May 29, 2020 by Jim 2 Comments

Mount Rushmore

 

My brother, Philip Redwine, that is Philip spelled with the Biblical one “l”, graduated from the Oklahoma University Law School while I was an undergraduate at Indiana University. When I asked him what he had been taught he told me the entire process boiled down to “learning to think like a lawyer”. When I excitedly quizzed him about that arcane and mysterious subject he replied the whole three years of law school could be summarized by the following story:

“A client asked his attorney for advice as to whether he should file for a divorce. The client told the attorney that each time he tried to climb the stairs to the second floor of the couple’s home his wife would kick him back down. The man said to the attorney, ‘Doesn’t that show she doesn’t love me anymore?’ The attorney reflected on the situation and thoughtfully responded, ‘Either that or she just doesn’t want you upstairs.’”

So, to think like a lawyer means to objectively consider a situation from all sides and apply any relevant analogies to it. After three years of my own legal education at Indiana University, then ten years practicing law and forty years of being a judge, my conclusion is my brother was right and that lawyer-type analysis requires imagination and objective open-mindedness. I respectfully suggest we may want to try this approach to our COVID-19 impacted situation as some of our greatest legally trained presidents might have done. Yes, we must act now but we should do so with wisdom, courage and imagination.

Vision and objectivity have certainly been displayed by several of our greatest non-legally trained presidents. George Washington and Theodore Roosevelt readily come to mind. However, I would like to discuss with you a few of our legally thinking leaders who helped guide us through tough times by having the ability to seize opportunity from crisis by winnowing the wheat from the chaff.

Thomas Jefferson saw the Louisiana Purchase of 1803 and the Lewis and Clark Expedition of 1803-1806 as a means of expanding the United States from the Atlantic to the Pacific and discovering the untold resources of our country. Jefferson did this at a time when most Americans still feared, or too much admired, Great Britain. And he had to maneuver the funding through a skeptical Congress.

The Golden Spike

Abraham Lincoln was faced with the possibility of California seceding from the Union and with slavery remaining as a state option even if the South were defeated. He boldly issued the Emancipation Proclamation in 1863 and that same year signed the bill funding the Intercontinental Railroad. Lincoln did not live to see the golden spike driven at Promontory, Utah on May 10, 1869, but his use of grants of public lands and issuance of bonds helped preserve the Union he so admired.
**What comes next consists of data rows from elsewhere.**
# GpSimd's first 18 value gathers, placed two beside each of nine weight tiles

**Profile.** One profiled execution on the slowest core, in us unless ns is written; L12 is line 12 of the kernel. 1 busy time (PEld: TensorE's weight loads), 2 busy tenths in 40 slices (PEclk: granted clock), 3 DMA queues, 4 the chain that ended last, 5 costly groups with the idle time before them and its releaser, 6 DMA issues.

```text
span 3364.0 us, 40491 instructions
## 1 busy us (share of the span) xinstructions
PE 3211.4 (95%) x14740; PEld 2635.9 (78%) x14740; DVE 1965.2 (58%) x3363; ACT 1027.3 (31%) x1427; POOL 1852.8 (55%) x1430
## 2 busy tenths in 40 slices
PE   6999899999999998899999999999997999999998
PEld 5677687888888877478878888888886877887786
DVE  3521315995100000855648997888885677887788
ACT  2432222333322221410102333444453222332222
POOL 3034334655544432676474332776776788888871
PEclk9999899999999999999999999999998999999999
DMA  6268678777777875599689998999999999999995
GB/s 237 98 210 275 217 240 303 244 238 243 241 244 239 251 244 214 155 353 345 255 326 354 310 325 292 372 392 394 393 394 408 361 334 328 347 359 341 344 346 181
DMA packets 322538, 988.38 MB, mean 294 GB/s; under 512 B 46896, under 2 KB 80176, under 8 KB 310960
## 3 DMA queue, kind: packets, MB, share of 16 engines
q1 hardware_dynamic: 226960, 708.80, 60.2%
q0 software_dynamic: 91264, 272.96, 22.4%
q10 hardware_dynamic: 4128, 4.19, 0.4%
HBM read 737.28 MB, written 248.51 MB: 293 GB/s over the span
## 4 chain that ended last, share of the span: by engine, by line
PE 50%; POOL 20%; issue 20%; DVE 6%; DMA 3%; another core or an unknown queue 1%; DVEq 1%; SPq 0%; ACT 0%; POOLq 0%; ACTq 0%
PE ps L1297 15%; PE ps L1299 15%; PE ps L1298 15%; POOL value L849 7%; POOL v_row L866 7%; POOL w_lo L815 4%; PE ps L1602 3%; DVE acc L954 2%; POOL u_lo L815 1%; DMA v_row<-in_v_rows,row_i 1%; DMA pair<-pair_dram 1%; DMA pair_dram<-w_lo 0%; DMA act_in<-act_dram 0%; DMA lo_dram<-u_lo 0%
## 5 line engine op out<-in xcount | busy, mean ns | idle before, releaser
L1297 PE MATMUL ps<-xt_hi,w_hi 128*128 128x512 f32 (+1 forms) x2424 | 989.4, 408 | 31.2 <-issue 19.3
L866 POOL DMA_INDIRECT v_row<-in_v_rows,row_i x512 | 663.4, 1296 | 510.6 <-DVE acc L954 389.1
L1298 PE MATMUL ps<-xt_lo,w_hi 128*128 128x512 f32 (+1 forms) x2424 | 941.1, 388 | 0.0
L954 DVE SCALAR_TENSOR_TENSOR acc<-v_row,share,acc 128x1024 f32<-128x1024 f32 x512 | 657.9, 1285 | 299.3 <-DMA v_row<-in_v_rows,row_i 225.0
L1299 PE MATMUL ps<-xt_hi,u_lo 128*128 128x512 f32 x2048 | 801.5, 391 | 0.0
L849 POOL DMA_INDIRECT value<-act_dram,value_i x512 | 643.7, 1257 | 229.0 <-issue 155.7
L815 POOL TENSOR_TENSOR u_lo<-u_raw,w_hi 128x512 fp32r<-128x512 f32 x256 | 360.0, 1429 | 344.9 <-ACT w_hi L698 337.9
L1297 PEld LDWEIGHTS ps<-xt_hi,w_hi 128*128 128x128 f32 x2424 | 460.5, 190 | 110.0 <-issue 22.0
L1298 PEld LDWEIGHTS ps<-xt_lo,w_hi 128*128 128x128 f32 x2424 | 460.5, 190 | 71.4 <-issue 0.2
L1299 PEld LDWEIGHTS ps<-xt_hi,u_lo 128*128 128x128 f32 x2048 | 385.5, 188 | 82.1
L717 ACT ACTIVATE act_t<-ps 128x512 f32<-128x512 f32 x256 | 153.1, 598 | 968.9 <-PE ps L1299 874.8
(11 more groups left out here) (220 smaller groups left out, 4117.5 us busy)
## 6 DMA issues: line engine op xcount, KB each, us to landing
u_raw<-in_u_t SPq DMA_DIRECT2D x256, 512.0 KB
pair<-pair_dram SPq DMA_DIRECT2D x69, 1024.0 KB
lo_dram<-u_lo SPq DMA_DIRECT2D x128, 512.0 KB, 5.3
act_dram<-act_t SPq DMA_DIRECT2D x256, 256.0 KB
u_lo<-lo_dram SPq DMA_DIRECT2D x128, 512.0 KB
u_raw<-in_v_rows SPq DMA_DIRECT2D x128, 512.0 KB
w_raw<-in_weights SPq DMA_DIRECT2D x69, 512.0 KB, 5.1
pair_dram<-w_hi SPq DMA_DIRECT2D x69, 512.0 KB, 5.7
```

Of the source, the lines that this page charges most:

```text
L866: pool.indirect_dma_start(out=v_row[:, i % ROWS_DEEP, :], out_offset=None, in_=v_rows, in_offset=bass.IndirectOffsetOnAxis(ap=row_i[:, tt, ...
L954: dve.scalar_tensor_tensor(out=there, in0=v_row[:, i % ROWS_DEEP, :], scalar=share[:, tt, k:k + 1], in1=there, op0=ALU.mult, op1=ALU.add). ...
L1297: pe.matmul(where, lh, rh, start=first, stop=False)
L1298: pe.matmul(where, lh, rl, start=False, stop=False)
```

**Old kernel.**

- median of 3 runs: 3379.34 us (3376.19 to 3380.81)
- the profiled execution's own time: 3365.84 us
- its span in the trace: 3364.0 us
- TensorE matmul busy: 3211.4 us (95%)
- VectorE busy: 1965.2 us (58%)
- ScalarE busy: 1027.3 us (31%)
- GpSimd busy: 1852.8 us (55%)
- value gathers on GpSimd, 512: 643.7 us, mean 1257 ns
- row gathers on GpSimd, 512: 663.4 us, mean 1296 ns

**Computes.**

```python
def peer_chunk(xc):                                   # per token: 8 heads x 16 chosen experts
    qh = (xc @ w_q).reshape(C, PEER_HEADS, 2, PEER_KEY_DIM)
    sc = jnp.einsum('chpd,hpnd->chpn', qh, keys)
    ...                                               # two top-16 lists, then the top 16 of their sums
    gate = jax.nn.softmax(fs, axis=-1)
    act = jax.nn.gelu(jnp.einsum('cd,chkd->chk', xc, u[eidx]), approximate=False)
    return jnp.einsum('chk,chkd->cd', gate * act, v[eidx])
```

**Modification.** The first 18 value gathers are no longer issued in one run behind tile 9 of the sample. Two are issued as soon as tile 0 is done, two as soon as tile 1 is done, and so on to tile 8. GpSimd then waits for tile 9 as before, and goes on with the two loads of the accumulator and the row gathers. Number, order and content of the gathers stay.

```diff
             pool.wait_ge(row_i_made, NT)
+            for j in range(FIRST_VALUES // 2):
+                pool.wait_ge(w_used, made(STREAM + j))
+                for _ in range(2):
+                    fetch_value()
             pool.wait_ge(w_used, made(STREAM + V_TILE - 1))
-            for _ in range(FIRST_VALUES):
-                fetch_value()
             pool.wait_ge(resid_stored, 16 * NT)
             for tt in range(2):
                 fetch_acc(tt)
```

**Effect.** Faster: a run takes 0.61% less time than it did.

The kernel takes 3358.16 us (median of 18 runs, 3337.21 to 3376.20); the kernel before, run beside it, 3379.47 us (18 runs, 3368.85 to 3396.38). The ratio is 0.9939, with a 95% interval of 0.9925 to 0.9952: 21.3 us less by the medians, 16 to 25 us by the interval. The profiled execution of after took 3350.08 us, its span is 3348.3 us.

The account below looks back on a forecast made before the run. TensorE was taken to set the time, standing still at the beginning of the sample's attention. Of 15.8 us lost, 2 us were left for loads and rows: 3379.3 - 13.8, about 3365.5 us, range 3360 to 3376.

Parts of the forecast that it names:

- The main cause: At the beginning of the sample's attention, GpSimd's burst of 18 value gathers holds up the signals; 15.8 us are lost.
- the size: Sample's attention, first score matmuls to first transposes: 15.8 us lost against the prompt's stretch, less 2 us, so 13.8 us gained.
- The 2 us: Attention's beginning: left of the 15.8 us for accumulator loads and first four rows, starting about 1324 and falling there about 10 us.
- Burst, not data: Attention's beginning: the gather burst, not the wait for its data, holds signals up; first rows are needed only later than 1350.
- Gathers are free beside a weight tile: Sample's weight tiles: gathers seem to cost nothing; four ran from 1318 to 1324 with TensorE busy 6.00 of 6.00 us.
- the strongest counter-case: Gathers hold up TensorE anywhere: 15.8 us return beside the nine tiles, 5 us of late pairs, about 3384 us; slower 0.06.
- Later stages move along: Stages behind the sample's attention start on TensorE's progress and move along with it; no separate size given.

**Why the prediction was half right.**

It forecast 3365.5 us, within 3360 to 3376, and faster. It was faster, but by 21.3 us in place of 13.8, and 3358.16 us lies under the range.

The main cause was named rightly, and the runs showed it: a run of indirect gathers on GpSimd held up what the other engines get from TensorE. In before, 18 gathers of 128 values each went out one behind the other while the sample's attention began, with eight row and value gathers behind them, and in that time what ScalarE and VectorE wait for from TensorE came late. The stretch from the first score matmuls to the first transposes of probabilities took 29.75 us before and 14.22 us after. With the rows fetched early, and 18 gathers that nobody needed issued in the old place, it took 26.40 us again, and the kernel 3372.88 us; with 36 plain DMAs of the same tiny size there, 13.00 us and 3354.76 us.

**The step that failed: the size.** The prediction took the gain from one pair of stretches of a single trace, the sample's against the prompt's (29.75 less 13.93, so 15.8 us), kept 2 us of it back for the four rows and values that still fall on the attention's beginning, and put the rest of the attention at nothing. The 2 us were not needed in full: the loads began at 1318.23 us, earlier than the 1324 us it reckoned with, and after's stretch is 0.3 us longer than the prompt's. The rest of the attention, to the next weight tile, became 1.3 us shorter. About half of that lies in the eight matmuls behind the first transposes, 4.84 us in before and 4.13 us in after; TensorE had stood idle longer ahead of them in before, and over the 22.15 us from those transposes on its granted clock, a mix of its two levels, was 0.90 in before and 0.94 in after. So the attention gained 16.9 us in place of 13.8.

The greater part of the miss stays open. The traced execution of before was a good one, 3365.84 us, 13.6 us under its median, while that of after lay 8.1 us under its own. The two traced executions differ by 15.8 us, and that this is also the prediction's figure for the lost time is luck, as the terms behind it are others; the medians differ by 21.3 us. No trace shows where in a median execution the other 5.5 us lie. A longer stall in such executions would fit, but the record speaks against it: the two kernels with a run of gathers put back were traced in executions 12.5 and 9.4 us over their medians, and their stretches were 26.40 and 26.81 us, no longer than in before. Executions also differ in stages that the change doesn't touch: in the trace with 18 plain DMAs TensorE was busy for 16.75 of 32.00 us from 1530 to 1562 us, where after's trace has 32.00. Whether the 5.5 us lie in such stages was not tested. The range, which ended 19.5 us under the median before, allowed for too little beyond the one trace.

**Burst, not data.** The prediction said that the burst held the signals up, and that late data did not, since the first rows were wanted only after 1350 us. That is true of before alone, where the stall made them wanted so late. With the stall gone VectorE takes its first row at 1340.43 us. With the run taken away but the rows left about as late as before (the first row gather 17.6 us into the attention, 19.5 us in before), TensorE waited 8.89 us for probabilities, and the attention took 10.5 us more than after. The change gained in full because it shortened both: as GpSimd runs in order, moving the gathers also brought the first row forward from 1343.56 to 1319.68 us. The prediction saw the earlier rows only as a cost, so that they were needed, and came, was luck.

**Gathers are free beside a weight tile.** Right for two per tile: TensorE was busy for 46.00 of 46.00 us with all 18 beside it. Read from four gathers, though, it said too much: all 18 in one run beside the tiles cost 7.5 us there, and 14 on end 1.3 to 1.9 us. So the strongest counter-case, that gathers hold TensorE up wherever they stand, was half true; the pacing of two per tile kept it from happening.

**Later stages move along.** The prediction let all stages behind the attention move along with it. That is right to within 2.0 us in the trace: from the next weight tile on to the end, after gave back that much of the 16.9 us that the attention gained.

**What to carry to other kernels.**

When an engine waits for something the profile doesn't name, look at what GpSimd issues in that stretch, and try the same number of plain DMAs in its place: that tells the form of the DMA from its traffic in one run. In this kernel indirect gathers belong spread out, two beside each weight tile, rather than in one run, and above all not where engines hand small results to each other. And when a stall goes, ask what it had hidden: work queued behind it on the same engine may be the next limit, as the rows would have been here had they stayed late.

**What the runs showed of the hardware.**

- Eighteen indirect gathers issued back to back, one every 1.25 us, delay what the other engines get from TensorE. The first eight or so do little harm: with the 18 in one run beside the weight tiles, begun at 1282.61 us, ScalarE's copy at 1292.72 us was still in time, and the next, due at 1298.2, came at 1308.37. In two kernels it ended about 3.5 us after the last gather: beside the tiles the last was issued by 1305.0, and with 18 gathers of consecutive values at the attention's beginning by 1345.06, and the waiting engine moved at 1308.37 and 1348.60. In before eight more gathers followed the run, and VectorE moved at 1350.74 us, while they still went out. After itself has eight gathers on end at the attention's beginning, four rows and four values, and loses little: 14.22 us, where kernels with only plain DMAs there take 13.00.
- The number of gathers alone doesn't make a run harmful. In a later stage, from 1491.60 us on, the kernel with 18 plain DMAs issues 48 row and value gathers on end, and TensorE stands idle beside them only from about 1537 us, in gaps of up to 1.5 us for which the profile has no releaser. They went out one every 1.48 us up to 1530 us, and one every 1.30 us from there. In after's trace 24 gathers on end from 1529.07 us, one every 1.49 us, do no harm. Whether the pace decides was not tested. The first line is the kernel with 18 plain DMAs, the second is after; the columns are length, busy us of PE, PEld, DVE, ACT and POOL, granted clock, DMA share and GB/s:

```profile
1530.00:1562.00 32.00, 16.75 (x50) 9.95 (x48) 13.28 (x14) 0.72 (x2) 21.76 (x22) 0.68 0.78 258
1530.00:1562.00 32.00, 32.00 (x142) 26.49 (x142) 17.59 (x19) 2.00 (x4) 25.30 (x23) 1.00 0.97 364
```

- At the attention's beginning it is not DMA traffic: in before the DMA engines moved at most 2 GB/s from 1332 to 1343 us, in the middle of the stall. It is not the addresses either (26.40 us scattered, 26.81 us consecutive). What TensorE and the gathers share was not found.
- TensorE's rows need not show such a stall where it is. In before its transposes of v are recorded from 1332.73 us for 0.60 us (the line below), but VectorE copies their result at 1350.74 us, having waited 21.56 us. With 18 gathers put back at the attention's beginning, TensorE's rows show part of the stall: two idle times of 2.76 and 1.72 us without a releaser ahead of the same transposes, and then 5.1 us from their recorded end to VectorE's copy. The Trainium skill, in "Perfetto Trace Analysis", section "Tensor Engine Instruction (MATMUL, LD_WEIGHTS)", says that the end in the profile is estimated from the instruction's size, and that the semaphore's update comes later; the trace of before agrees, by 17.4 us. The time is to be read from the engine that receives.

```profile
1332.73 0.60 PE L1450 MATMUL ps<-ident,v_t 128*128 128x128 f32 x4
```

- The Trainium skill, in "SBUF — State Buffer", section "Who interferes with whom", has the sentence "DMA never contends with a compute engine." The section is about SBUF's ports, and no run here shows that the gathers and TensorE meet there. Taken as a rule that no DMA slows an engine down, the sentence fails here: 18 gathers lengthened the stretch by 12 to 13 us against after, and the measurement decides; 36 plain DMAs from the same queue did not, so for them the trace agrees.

Franklin Roosevelt saw the need for a great infusion of public funds for the education and re-employment of our out-of-work Americans during the Great Depression. Thanks to his vision America was much better prepared to respond to Japan and Germany in World War II.

John Kennedy started us on the elliptical route to the moon as financed with public monies. The vast number of jobs, products and conveniences the Space Program brought are still being enjoyed by our citizens.

I do not cite these heroes’ legal training as required for a novel approach to the Novel Virus. Millions of Americans can see that borrowing trillions of dollars to help people for a short time merely delays the pain. A cure requires applying our resources with a long view. We can invest in ourselves for the future while helping those in need now.

Germany’s Autobahn

One need not be a lawyer to see an issue such as COVID-19 from all sides and apply similar solutions as were used in similar prior crises. President Eisenhower was a West Point trained soldier who planned the greatest military invasion in history and could envision the benefits from a German Autobahn-type interstate highway system for America. And my friend, Warren Batts, is not an attorney but a rock ’n roll musician who suggests we could build a national high speed railway passenger system utilizing the middle portion of our already existing interstate rights-of-way between the separated lanes of traffic.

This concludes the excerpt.